Chefermittler tritt zurück

Serbiens Chefermittler für Kriegsverbrecher, Rasim Ljajić bei einer Pressekonferenz nach Bekanntgabe seines Rücktritts (Foto: AP)
Ljajić: Rücktritt trotz guter Zusammenarbeit mit Den HaagBild: AP

Der Leiter des Verfolgerteams Rasim Ljajić erklärte kurz vor dem Jahreswechsel (29.12.2009) seinen Rücktritt und begründete dies damit, dass er sein Versprechen nicht einlösen konnte, Mladic bis Jahresende zu fassen. Dennoch beschrieb er 2009 als "ohne Zweifel das erfolgreichste Jahr" für Serbiens Kooperation mit dem internationalen Kriegsverbrechertribunal in Den Haag.

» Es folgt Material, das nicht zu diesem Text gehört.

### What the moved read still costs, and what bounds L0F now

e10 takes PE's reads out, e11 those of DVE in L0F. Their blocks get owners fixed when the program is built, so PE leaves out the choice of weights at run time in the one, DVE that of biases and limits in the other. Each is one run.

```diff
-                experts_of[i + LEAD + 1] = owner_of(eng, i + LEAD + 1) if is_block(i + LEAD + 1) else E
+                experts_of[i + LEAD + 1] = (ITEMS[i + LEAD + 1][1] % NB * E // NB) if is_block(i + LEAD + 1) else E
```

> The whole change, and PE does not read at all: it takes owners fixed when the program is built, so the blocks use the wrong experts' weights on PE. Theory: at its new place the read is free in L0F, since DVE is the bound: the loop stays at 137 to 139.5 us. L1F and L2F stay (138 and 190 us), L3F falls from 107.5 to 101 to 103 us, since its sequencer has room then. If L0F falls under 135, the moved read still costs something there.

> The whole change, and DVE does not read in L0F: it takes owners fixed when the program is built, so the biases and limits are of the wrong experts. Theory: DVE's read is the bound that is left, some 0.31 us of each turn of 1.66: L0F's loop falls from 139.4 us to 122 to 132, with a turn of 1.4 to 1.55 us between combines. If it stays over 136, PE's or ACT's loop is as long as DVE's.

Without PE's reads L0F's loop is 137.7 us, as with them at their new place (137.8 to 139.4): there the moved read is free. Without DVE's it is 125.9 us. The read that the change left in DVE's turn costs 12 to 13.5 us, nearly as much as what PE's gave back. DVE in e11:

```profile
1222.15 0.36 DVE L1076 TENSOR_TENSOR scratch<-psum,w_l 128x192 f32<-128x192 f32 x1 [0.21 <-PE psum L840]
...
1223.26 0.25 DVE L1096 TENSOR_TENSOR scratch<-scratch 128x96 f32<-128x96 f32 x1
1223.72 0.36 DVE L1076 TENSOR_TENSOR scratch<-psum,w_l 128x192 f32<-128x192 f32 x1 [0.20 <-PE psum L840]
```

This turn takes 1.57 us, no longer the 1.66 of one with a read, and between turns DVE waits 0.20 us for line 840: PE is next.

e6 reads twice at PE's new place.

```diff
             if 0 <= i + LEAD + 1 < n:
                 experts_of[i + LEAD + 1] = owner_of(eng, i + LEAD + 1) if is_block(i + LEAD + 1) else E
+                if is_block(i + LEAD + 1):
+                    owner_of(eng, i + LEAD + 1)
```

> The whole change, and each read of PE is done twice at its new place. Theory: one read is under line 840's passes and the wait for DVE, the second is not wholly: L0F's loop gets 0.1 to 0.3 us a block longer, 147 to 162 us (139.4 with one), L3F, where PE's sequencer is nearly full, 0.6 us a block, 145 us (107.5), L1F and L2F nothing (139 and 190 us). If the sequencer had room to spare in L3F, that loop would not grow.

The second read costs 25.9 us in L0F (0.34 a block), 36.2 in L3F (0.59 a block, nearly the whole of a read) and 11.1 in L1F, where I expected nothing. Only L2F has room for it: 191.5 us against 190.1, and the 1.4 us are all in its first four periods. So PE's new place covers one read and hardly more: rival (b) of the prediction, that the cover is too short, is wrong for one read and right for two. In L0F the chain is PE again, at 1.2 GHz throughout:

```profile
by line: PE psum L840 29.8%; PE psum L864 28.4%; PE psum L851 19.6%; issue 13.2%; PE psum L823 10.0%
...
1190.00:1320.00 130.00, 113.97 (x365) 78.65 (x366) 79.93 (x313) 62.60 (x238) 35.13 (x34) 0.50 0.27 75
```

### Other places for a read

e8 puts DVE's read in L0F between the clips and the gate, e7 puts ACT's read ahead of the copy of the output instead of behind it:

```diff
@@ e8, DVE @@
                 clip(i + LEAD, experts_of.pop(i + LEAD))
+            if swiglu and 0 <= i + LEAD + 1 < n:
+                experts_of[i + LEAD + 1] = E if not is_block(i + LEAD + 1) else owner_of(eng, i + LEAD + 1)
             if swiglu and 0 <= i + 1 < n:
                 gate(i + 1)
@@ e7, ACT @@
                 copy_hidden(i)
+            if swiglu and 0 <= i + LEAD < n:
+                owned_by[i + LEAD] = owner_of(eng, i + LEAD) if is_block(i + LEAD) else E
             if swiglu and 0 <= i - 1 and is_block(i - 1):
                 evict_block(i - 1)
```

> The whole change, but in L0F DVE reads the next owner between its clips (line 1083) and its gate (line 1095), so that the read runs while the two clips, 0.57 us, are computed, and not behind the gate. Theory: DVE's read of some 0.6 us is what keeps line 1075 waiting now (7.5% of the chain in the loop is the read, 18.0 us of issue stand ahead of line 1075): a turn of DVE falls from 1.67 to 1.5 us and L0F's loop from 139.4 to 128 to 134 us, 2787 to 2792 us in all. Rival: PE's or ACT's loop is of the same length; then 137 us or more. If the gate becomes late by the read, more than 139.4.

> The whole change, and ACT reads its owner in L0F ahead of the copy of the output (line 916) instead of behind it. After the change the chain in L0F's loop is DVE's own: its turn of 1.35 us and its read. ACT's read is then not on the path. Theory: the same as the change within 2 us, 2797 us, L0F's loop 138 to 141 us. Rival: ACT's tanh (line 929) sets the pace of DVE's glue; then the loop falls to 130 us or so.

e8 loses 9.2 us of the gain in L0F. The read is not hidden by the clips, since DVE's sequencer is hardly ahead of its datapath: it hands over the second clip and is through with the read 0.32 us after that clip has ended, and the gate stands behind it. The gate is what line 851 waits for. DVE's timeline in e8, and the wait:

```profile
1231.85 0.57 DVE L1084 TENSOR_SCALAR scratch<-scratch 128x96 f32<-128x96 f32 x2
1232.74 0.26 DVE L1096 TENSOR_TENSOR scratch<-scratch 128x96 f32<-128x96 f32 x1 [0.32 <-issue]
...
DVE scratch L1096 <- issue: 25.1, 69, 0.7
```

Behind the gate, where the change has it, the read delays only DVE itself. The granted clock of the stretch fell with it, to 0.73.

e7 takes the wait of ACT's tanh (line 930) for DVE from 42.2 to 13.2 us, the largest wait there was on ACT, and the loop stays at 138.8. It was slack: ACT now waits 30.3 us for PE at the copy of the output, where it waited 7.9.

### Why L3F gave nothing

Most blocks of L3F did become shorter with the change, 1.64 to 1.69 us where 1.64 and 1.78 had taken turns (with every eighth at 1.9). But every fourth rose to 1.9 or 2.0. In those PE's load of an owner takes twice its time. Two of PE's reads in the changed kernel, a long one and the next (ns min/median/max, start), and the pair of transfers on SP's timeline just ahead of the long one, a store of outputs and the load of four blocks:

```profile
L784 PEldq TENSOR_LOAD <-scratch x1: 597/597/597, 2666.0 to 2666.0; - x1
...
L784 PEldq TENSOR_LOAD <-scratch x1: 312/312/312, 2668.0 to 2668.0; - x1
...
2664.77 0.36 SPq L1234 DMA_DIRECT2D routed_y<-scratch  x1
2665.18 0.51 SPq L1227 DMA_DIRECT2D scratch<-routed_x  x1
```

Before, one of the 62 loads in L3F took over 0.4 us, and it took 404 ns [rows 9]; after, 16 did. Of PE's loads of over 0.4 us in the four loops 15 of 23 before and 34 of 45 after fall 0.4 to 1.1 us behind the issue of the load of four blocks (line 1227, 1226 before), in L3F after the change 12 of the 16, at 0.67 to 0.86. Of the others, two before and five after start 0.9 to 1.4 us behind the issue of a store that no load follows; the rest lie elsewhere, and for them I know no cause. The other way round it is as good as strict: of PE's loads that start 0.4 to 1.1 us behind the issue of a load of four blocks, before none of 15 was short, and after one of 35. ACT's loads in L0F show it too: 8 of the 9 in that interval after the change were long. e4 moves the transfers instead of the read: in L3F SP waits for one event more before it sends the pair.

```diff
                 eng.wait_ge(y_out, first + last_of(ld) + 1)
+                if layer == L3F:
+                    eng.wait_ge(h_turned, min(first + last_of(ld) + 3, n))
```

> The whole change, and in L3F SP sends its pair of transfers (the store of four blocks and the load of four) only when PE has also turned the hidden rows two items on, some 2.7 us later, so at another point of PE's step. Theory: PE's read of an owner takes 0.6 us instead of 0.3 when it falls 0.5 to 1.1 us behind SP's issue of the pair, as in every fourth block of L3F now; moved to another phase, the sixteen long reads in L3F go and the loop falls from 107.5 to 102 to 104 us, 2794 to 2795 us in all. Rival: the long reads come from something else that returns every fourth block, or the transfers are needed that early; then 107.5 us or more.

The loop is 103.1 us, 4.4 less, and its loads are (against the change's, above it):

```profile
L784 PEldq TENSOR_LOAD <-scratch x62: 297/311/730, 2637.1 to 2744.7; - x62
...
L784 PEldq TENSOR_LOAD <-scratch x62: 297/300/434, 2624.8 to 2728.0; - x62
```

Ljajić, ein Vertreter der muslimischen Minderheit in Serbien und langjähriger Menschenrechtsaktivist, nahm seine Mitarbeiter damit auch in Schutz und bescheinigte den serbischen Sicherheitskräften, dass sie "alles tun, um die übrigen Flüchtigen zu verhaften". Er fügte hinzu, die internationale Gemeinschaft habe das "auch anerkannt" und verwies darauf, dass Brüssel auch ohne die Ergreifung der Männer im Dezember den Visumszwang für Serbien abgeschafft und Handelserleichterungen gewährt habe.